Monday, September 5, 2016

Authors

This blog has mostly focused on walking through the novel-writing process--or at least, my novel-writing process (such as it is). But this week, I haven't really been doing anything new. I'm deep in the rewriting slog for Project 2016, chugging towards getting it out on submission. My goal is to have it out the door by the end of this month or early next month--before NaNoWriMo starts, in other words. I don't think you could pay me to start submitting a novel in November/December. (Man, I have lots of thoughts about NaNoWriMo...but that's a post for another day.)

So I won't be discussing the writing process this week, since I've talked about rewriting already. Instead, I want to talk about something that I've mentioned in passing in a previous post.

I read and was read to a lot as a kid. I liked stories--which is not in any way unique. But it was several years before I made what may seem like an obvious observation.

People actually write these stories.

I mean, duh. But as a kid, I really didn't know that. Even as an adult, I sometimes forget that there's a person behind what I read and watch.

One of my favorite movies, Sunset Boulevard, centers on a man who writes movies. (It doesn't end well for him--and that's not so much a spoiler, since you know from the beginning of the movie that things don't end up going his way.) The writer character, Joe Gillis, sums up the way that writing sometimes gets viewed pretty well.

Joe Gillis:
Audiences don't know somebody sits down and writes a picture; they think the actors make it up as they go along.

This was more or less what I thought for a while. But when I was about nine or ten years old, I started reading the Harry Potter series. 

I was one of the kids that grew up with the series. I was about nine when I read the first book, and eighteen when the last book came out.

Harry Potter and the Sorcerer's Stone was loaned to me by a neighbor, who told me a little bit about the author. Specifically, she told me that the author used her initials as her author name because of concerns that people wouldn't read a book about a boy that was written by a woman.

At nine, I was not quite able to wrap my head around the sexism that implied, but I was able to latch on to the fact that a person  wrote this book that I enjoyed so much--and that that person was like me.

Rowling was the first author that I started to do research on. I wanted to know about her life and how she came to write this story. 

This is what got me started writing.

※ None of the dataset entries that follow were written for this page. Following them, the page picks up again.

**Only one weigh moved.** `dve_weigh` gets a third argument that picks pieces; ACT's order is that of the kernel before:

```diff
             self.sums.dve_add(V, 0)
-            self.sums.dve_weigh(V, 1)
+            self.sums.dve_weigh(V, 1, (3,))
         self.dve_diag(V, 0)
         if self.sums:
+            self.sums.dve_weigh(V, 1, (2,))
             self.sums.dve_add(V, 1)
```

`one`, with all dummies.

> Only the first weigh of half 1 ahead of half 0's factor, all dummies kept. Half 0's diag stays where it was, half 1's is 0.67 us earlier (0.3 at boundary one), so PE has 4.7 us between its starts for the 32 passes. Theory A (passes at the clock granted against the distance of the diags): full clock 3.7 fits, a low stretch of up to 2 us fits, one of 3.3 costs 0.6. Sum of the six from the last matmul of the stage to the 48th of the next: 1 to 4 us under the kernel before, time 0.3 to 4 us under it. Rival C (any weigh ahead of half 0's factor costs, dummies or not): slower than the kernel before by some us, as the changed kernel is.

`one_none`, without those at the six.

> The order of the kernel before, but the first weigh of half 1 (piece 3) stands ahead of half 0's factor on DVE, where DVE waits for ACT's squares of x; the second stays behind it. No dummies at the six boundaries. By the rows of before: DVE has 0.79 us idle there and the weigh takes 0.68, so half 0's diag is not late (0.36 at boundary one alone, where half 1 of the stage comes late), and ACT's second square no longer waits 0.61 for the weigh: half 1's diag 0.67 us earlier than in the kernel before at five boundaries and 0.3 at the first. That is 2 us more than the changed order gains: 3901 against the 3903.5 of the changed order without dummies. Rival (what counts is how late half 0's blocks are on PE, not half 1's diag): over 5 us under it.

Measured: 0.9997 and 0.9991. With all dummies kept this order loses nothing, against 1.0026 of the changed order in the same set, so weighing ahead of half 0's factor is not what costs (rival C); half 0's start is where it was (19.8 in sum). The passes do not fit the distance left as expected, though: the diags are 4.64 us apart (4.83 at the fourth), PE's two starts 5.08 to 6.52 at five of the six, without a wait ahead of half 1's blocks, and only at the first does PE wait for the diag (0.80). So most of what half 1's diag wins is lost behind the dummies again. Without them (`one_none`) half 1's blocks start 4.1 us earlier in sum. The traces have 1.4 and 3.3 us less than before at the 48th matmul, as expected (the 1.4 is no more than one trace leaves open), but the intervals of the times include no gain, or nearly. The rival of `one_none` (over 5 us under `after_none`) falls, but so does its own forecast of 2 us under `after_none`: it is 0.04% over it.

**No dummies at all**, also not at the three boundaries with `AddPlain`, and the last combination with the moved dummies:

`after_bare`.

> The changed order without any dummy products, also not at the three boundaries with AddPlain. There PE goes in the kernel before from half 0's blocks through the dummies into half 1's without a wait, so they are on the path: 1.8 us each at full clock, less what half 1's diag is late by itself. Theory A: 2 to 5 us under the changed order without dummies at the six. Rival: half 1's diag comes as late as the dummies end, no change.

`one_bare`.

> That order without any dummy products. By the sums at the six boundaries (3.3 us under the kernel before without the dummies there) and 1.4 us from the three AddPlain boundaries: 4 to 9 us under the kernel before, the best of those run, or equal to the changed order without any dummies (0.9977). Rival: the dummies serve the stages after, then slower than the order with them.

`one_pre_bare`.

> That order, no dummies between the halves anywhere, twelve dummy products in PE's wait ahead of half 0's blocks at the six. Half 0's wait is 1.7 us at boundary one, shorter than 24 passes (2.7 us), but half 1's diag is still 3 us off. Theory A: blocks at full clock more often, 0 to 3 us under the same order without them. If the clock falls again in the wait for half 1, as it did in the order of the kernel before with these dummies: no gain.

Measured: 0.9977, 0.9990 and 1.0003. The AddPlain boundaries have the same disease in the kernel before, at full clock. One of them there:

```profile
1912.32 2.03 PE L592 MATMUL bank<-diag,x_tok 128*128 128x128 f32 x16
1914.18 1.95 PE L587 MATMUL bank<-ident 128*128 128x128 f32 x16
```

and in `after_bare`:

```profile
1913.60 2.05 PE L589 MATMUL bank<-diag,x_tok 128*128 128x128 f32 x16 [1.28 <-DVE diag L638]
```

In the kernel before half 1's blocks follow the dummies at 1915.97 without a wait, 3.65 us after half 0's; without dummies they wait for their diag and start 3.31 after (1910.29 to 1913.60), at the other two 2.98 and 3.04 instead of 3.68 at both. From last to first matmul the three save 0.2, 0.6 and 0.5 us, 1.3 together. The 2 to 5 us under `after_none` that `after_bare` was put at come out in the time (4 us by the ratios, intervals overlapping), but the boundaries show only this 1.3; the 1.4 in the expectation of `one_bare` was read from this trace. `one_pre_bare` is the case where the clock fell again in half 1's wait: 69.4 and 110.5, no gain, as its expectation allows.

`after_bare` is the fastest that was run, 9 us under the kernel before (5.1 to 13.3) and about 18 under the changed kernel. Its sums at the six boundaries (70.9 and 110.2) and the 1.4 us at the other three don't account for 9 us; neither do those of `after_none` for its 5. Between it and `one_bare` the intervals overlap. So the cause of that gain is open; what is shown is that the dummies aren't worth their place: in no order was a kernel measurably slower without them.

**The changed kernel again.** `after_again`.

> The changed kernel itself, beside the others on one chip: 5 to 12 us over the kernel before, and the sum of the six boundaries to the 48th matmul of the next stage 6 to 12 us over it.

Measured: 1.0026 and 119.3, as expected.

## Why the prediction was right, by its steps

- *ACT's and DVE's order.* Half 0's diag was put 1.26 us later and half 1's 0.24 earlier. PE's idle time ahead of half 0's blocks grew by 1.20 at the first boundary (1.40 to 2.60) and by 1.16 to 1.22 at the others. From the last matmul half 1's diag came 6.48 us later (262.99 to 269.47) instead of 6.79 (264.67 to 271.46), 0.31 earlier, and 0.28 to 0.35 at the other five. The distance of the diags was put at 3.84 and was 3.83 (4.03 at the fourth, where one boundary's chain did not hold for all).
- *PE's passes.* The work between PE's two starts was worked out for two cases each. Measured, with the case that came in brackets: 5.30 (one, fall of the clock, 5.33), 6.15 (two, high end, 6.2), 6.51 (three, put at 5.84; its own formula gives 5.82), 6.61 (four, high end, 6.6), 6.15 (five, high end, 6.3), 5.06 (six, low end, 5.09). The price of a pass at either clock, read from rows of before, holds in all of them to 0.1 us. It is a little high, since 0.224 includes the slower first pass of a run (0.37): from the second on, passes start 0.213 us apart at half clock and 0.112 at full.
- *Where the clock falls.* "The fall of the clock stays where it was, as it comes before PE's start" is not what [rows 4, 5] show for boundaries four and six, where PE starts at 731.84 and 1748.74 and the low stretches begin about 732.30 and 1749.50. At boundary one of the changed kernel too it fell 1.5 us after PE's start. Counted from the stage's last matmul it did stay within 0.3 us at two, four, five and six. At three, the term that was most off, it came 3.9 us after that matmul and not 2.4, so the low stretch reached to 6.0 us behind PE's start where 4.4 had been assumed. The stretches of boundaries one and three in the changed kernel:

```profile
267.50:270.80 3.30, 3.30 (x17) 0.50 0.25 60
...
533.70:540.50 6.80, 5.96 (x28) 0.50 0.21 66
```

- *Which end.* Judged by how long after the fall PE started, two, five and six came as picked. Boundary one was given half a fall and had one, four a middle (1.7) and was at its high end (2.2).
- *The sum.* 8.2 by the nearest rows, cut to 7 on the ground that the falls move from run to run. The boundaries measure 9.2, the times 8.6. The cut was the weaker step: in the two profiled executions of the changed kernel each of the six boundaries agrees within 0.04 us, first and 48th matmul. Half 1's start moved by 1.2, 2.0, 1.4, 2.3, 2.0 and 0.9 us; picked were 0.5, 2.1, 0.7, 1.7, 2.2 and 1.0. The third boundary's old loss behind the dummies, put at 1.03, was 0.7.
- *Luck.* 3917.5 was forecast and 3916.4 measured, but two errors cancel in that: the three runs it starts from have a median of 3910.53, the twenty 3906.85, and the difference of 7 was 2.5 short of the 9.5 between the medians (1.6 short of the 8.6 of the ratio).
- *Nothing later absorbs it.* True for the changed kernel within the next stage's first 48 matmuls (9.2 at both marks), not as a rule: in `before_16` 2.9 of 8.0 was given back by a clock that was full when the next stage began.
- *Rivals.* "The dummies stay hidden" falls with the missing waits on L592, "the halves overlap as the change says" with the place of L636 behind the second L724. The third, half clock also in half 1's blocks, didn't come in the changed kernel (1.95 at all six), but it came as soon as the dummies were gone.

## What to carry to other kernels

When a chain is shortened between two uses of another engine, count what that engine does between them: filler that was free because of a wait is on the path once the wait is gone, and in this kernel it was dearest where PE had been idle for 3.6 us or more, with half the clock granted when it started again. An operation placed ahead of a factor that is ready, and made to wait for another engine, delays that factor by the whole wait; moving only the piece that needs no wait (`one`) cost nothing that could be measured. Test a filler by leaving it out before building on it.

Rowling, I had read, started writing little stories when she was a child.

When I was a kid, I had a different lifelong dream every week.  But this caught me. I started writing stories as soon as I read it. Not good stories--in fact, I'm pretty sure I never finished most of them--but I wrote. I even won a little contest in elementary school.

It was the first time that I realized someone could create a story and get it out there for other people to read.

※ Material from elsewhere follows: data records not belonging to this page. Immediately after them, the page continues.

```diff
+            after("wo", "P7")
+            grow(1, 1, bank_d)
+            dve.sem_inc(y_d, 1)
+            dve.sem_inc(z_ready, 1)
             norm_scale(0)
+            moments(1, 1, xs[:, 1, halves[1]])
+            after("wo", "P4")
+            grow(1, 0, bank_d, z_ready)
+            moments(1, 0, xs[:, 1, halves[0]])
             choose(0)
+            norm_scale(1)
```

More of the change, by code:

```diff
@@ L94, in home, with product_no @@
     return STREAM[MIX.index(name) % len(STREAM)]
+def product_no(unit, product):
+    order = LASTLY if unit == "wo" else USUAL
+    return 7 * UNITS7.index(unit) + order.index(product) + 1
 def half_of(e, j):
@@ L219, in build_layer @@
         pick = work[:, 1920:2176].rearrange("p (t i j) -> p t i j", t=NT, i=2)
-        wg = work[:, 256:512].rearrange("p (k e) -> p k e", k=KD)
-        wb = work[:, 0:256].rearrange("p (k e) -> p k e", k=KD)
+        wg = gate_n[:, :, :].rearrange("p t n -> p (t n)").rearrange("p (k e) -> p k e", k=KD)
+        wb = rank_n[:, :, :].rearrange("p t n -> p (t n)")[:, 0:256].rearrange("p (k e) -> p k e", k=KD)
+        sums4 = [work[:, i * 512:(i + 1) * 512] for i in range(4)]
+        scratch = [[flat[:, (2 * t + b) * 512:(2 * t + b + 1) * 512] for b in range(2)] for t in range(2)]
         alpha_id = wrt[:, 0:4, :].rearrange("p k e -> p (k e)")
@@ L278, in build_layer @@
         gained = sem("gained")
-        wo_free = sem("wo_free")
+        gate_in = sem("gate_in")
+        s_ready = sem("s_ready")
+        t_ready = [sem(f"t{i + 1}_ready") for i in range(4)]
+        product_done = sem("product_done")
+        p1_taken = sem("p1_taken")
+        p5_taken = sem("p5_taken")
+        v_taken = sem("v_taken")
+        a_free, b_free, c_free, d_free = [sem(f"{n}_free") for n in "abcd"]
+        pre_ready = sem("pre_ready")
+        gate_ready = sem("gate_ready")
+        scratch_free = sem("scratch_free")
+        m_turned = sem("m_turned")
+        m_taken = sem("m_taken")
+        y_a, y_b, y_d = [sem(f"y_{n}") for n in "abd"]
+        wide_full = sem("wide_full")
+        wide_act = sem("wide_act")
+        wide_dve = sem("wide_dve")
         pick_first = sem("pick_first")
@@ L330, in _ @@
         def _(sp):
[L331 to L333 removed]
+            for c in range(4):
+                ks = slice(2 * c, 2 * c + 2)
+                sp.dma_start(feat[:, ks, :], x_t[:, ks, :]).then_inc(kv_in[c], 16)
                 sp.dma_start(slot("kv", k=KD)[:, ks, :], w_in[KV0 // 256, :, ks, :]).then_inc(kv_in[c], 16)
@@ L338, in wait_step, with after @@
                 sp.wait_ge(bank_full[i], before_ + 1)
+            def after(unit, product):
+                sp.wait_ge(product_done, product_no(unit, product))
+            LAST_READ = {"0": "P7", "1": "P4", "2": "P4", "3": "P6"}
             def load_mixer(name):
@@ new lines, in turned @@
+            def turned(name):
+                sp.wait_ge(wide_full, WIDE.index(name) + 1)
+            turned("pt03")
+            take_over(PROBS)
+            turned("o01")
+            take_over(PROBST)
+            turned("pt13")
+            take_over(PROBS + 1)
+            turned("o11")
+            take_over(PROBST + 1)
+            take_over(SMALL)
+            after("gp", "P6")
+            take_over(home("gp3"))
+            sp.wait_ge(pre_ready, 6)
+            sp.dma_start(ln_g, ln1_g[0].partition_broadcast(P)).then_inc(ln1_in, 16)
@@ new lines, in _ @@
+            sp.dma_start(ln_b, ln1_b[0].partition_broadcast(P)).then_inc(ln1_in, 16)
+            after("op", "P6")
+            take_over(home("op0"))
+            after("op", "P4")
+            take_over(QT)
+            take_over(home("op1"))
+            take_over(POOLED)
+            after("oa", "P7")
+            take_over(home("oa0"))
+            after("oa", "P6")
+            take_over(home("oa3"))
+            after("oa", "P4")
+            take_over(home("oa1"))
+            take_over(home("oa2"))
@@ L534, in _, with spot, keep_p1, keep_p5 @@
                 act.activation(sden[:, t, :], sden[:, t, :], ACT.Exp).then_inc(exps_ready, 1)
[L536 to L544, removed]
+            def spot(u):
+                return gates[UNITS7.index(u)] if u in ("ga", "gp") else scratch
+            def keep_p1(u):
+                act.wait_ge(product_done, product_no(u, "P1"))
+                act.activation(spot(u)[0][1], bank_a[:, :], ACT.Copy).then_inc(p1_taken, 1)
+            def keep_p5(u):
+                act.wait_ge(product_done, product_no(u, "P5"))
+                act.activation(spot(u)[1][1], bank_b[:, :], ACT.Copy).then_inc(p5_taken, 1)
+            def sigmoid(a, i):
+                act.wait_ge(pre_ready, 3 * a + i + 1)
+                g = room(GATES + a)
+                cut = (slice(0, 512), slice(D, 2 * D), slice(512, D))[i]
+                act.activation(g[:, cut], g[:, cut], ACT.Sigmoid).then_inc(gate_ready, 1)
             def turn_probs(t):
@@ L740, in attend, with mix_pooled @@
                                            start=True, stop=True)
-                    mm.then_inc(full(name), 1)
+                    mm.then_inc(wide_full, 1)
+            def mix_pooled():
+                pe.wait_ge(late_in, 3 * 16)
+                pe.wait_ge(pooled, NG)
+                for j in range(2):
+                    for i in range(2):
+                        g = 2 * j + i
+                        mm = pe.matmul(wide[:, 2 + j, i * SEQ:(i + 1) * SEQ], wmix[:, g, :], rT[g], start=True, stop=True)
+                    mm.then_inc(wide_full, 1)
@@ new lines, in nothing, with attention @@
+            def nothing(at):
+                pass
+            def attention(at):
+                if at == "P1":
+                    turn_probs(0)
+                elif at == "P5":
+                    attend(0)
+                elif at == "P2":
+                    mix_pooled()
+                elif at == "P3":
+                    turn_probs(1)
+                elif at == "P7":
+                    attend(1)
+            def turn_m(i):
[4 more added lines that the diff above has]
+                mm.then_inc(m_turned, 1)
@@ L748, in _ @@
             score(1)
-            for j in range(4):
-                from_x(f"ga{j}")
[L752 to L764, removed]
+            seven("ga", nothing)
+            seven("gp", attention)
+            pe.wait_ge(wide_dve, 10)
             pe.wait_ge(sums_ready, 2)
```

My attention to my writing waned as I soldiered towards middle school. I was into everything as a kid, so the notion of picking my lane wasn't an appealing one. This spark would dim for a while.

By the time I was in eighth grade, I had almost stopped writing. I'd scribble little stories with friends, but nothing serious. The drive wasn't there.

 We read a book that year that reminded me that real people create the stories I love. The Outsiders by SE Hinton was one of the books in the unit that year. Apart from loving the book itself, I was fascinated by the author.

Hinton was a teenager--fifteen years old, at the start of the process--when she wrote The Outsiders based on the relationships between teenagers from different social classes in Oklahoma.

While I reread Harry Potter pretty frequently and have read all of Rolwing's other books (including the mysteries written under her Robert Galbraith pen name) and have only read Hinton's The Outsiders and only read it a couple of times, Hinton lit a more lasting fire in me.

Rowling made me want to write. Hinton made me need to write--and need to start writing immediately.

I made my first attempt at writing a novel that year.

It took me almost twenty years after discovering that authors were a thing and almost fifteen years after that first attempt to write a novel and get it out in the world. My getting started as an author may have been meandering and have come with several starts and stops, but I know exactly what it traces back to.

When did you figure out that there were people behind your favorite stories? What authors made you want to write?